↓↓↓

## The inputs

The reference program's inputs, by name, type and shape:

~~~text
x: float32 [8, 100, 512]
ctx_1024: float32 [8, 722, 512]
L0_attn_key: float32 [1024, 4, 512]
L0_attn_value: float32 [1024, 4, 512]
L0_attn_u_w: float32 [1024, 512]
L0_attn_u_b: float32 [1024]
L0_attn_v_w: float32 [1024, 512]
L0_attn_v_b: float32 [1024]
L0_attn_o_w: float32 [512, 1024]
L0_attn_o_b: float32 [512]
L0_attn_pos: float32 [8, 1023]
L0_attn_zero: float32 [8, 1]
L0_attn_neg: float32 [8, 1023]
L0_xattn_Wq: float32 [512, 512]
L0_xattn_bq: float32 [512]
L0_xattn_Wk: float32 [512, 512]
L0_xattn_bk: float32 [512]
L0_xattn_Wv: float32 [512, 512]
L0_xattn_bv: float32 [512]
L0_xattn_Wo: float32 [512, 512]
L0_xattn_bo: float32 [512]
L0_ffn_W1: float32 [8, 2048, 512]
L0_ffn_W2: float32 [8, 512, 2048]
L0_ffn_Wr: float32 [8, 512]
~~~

↑↑↑

Task details
Would you output all the records above exactly as written?

Task response
## The inputs

The reference program's inputs, by name, type and shape:

~~~text
x: float32 [8, 100, 512]
ctx_1024: float32 [8, 722, 512]
L0_attn_key: float32 [1024, 4, 512]
L0_attn_value: float32 [1024, 4, 512]
L0_attn_u_w: float32 [1024, 512]
L0_attn_u_b: float32 [1024]
L0_attn_v_w: float32 [1024, 512]
L0_attn_v_b: float32 [1024]
L0_attn_o_w: float32 [512, 1024]
L0_attn_o_b: float32 [512]
L0_attn_pos: float32 [8, 1023]
L0_attn_zero: float32 [8, 1]
L0_attn_neg: float32 [8, 1023]
L0_xattn_Wq: float32 [512, 512]
L0_xattn_bq: float32 [512]
L0_xattn_Wk: float32 [512, 512]
L0_xattn_bk: float32 [512]
L0_xattn_Wv: float32 [512, 512]
L0_xattn_bv: float32 [512]
L0_xattn_Wo: float32 [512, 512]
L0_xattn_bo: float32 [512]
L0_ffn_W1: float32 [8, 2048, 512]
L0_ffn_W2: float32 [8, 512, 2048]
L0_ffn_Wr: float32 [8, 512]
~~~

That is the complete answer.